Un tour musicale in bicicletta dall’Inghilterra alle Marche

Un tour musicale in bicicletta lungo1500 km e durato 19 giorni. È l'avventura del giovane musicista di origini marchigiane Andrea Gobbi che da Manchester, dove vive e lavora, è partito la scorsa estate per un tour su due ruote con destinazione Castelfidardo. Il suo messaggio? La musica è una passione, come i viaggi, da compiere in modo sostenibile.

Un tour in bicicletta da Manchester a Castelfidardo in 19 tappe all’insegna della musica. Cycling Soundtrack è l’avventura della scorsa estate del giovane bassista e compositore Andrea Gobbi.

Andrea, originario di Castelfidardo, si è affacciato al mondo della musica fin da giovanissimo suonando prima la chitarra nella sua parrocchia e poi il clarinetto nella banda del paese. A 14 anni arriva la scoperta di gruppi come Nirvana, Rage Against the Machine, Led Zeppelin e della scena punk americana. La passione per questi generi esplode sia per Andrea che per i suoi amici, e nasce l’idea di dare vita ad una band.

Andrea Gobbi durante il suo Cycling Soundtrack

«Tutti volevano suonare la chitarra, compreso me, e nessuno suonava il basso. Così mi sono deciso a comprare un basso – ci ha raccontato. Ma a meno che tu non sia un genio, per entrare nel panorama musicale devi andare in città e, come dicono tutti, farti i contatti – che per me è sempre stato più un suonare con quante più persone possibili».

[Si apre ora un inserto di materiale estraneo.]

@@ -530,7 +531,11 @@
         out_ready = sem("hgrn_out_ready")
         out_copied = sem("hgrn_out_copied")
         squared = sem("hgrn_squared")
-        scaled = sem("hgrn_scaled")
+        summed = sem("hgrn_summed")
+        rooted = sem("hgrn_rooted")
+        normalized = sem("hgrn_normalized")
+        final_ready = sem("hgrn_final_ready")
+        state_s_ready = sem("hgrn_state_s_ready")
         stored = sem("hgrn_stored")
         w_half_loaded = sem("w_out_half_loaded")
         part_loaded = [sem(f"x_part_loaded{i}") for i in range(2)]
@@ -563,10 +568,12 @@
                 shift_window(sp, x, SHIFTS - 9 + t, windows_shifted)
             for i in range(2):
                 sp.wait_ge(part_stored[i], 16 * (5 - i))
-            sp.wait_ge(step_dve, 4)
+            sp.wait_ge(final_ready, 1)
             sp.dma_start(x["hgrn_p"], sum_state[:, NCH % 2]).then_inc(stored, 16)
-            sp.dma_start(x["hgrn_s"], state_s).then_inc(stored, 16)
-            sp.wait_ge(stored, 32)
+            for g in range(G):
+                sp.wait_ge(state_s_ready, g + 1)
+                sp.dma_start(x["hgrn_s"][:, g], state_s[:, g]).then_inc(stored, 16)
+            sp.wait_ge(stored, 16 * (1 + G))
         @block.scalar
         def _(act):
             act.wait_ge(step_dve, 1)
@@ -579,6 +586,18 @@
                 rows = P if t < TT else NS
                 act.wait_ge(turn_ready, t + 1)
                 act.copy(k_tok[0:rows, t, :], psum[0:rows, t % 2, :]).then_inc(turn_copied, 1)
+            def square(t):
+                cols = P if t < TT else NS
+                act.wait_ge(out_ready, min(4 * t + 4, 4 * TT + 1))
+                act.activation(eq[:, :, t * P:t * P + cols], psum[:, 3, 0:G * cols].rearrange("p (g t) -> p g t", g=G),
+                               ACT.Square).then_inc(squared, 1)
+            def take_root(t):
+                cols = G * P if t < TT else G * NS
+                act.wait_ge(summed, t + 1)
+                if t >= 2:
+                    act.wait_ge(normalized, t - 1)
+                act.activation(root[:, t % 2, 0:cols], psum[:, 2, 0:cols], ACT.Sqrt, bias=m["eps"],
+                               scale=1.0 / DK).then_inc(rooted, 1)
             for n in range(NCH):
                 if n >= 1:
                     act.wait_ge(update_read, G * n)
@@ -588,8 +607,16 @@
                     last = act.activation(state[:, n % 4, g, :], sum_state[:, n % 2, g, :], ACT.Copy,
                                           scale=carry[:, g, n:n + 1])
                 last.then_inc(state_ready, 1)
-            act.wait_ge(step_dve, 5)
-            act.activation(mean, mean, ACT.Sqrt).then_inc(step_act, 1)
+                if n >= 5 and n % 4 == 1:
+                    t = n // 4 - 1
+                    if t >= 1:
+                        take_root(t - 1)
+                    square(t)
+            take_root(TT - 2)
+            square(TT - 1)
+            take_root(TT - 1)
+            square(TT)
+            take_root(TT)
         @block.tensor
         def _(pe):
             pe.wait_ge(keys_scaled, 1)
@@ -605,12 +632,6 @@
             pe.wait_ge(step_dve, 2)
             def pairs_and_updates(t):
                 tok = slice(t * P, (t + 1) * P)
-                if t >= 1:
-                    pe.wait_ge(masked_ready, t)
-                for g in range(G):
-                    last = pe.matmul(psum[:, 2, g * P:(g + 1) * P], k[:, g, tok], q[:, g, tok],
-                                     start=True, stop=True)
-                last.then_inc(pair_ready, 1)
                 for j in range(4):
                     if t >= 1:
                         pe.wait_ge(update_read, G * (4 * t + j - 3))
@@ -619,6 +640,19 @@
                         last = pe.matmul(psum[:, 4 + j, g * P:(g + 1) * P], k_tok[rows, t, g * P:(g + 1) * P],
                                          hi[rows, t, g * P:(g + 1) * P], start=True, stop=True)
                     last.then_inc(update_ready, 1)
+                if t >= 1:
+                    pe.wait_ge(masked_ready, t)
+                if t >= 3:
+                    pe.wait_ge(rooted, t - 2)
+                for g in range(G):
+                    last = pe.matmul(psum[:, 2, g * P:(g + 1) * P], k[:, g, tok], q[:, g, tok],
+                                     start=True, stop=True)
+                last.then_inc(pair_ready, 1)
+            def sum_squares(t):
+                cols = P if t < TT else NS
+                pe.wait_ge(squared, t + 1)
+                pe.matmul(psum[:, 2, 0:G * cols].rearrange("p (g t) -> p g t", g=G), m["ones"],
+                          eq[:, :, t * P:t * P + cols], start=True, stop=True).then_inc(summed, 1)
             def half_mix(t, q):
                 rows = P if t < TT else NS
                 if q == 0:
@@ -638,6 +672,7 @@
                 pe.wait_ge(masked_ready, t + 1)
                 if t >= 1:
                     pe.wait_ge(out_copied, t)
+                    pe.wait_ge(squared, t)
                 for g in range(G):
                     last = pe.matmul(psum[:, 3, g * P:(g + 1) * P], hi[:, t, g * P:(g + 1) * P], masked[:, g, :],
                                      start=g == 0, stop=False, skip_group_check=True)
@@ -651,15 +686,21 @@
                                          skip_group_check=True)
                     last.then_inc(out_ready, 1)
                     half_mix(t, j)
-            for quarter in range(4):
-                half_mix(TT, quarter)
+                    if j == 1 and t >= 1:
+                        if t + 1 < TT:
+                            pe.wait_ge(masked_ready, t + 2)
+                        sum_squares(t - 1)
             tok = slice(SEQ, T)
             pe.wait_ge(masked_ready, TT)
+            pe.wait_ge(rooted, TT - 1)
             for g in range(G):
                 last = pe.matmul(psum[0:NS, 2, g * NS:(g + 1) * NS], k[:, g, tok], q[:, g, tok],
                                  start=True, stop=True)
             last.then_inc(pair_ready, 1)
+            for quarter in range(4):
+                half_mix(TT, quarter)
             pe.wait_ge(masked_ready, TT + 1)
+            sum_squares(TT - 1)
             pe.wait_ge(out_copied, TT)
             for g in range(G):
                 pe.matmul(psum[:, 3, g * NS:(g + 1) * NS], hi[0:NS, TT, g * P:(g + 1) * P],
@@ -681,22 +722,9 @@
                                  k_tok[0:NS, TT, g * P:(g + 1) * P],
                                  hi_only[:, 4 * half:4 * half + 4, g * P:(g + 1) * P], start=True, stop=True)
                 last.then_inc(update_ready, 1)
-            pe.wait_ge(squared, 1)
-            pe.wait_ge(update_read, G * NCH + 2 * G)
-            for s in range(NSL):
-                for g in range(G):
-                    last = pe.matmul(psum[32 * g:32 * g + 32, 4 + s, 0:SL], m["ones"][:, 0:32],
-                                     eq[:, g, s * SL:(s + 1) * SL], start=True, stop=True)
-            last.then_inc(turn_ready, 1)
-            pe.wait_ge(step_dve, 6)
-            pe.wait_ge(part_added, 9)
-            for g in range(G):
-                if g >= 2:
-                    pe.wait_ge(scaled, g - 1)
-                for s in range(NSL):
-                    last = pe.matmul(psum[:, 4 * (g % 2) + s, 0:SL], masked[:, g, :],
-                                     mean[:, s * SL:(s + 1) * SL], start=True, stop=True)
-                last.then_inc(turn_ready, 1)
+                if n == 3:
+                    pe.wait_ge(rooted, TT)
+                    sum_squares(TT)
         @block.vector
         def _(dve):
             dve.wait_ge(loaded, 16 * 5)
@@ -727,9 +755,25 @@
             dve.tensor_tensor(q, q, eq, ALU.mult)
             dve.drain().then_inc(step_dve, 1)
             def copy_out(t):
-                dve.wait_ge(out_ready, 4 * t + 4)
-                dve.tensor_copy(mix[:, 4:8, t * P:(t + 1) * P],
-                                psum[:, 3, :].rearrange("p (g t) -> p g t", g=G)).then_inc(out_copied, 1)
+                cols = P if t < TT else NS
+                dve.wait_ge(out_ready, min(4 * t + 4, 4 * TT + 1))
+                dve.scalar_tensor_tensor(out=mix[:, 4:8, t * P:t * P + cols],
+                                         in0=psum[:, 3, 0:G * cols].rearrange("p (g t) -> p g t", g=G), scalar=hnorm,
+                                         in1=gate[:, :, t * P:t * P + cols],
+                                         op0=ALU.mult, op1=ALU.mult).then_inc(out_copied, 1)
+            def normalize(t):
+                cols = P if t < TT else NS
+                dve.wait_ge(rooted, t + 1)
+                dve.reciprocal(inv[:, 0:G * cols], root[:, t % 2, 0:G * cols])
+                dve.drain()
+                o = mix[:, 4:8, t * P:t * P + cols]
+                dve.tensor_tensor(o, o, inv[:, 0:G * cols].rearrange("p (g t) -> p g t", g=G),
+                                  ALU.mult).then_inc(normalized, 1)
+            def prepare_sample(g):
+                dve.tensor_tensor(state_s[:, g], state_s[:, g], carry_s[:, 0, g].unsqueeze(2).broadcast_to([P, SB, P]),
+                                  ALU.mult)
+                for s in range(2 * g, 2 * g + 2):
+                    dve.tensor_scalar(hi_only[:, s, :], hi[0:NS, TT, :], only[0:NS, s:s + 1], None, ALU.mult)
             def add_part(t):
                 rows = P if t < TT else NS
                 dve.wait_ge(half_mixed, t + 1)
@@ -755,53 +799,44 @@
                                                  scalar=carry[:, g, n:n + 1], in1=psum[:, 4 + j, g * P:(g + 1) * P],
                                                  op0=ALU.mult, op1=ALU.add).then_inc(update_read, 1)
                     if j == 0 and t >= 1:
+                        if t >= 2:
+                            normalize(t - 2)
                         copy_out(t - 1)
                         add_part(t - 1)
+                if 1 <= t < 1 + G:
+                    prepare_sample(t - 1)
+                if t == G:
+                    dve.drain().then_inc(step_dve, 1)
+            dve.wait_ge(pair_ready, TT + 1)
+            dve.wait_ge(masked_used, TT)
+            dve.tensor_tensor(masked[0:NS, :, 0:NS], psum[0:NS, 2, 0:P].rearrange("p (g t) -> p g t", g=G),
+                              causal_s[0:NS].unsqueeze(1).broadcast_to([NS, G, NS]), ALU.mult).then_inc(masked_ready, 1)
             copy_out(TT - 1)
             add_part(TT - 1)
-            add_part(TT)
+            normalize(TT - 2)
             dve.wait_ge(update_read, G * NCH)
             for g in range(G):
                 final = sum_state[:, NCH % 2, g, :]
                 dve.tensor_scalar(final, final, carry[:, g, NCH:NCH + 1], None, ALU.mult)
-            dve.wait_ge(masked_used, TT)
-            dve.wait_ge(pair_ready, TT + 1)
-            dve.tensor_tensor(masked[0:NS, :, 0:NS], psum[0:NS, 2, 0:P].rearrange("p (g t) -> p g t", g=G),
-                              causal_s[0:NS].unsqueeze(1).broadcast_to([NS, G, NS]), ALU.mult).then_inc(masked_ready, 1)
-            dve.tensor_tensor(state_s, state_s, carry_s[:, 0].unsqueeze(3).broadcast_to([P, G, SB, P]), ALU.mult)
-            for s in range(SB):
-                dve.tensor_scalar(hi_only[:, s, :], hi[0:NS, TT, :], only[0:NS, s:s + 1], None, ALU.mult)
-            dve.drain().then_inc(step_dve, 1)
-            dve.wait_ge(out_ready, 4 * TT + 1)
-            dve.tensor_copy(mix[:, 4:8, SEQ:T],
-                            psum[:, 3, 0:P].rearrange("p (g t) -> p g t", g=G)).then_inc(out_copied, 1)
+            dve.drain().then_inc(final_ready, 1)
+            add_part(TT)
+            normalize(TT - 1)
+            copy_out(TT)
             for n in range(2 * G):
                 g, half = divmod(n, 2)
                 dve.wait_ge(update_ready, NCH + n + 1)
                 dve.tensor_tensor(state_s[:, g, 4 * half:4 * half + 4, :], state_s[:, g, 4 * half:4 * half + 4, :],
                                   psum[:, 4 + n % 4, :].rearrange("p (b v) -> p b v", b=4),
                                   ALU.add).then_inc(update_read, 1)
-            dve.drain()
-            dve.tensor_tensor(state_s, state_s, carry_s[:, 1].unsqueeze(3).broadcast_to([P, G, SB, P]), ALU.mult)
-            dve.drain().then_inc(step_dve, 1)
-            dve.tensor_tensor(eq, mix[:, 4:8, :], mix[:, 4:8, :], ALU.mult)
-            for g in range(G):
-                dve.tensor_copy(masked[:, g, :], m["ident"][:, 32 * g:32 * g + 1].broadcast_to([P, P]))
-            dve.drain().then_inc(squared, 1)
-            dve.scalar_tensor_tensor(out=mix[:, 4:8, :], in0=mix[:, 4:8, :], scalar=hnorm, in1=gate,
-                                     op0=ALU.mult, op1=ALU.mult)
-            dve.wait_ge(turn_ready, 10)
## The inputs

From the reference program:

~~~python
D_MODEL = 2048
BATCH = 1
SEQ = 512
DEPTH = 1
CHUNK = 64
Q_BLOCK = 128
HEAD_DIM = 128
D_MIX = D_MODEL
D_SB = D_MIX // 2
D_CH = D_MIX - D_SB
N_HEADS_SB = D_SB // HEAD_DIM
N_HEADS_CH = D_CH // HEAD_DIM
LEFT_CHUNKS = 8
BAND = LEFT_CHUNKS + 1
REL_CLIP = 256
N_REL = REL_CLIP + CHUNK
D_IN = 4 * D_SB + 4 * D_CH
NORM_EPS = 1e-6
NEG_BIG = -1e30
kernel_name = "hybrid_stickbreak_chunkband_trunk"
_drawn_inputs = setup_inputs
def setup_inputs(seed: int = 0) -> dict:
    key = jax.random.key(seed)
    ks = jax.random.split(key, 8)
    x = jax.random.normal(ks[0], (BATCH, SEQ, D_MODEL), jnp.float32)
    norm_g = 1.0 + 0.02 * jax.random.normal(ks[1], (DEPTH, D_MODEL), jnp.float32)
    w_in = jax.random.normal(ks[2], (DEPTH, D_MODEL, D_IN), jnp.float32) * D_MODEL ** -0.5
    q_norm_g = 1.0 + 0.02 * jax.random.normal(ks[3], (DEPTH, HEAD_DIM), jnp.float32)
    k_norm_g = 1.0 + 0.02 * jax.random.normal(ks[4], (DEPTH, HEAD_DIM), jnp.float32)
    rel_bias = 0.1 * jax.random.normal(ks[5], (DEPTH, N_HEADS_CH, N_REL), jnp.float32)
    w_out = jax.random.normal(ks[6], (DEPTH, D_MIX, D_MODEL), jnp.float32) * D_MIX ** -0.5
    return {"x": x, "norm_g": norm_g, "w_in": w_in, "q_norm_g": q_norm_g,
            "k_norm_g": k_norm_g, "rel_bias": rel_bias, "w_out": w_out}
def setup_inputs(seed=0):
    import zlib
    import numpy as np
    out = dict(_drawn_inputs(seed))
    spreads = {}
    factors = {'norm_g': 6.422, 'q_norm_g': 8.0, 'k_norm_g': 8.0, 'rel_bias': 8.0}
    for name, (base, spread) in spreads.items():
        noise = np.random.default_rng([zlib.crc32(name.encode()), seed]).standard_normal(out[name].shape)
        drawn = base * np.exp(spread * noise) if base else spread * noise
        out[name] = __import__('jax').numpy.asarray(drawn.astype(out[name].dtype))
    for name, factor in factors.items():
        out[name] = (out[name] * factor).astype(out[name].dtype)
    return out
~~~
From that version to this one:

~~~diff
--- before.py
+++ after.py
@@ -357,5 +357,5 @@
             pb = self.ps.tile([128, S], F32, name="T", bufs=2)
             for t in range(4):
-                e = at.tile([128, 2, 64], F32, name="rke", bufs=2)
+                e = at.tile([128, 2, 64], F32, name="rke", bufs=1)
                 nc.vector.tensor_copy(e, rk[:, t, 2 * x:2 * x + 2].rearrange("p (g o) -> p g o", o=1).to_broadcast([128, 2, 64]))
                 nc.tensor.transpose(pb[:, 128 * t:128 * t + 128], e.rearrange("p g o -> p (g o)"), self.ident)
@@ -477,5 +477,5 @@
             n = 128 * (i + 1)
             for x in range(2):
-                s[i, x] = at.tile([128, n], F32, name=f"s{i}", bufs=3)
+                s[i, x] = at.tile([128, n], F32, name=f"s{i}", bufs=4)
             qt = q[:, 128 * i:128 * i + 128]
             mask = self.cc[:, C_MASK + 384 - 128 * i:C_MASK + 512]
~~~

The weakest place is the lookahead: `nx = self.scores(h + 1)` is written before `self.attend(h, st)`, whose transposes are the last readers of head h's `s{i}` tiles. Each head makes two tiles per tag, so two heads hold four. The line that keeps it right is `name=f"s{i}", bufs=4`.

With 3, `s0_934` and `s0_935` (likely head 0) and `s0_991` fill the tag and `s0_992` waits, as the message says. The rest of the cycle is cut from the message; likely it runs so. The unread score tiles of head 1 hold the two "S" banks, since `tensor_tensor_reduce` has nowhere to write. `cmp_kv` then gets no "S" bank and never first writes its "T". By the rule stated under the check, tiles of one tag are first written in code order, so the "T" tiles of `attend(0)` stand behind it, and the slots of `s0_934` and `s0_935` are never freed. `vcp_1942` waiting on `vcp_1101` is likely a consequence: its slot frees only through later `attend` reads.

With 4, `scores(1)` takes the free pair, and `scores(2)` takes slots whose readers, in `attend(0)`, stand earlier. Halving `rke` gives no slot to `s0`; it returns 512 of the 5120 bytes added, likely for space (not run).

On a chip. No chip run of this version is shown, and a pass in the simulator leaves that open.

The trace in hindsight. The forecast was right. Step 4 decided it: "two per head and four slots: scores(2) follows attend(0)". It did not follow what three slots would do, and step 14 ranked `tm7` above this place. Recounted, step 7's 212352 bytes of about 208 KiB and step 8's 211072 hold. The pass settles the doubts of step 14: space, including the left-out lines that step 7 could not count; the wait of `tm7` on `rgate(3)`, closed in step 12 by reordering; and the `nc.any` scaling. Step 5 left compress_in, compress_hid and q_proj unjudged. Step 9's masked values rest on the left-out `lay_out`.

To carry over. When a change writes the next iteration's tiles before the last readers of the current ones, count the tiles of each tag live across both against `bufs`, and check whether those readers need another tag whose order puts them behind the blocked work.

Raggiunta la maggior età, dunque, Andrea si trasferisce a Milano e poi a Manchester per inseguire la sua passione, oggi diventata anche il suo lavoro. L’idea di tornare a casa in bicicletta nasce durante la primavera del 2019, un po’ per unire la voglia di avventura, l’attenzione all’ambiente e la passione per la musica. «Mi sono chiesto come fare spazio alla musica in questo viaggio, perché non mi sento a mio agio a suonare sulle strade. Ho pensato così di registrare le persone e i suoni che incrociavo lungo il mio percorso».

Buttate giù le tappe fra Gran Bretagna, Francia e Italia, e trovata ospitalità di amici, conoscenti, o attraverso comunità online come Couchsurfing e Warm-shower che sono solite ospitare viaggiatori provenienti da tutto il mondo, il 29 luglio Andrea parte. Armato di una tastiera MIDI, microfoni, un pc e recorder, Andrea pedala di tappa in tappa, a volte ritardando l’arrivo perché assorto a cogliere la bellezza di uno squarcio, il suono di una cascata o il verso di una mucca.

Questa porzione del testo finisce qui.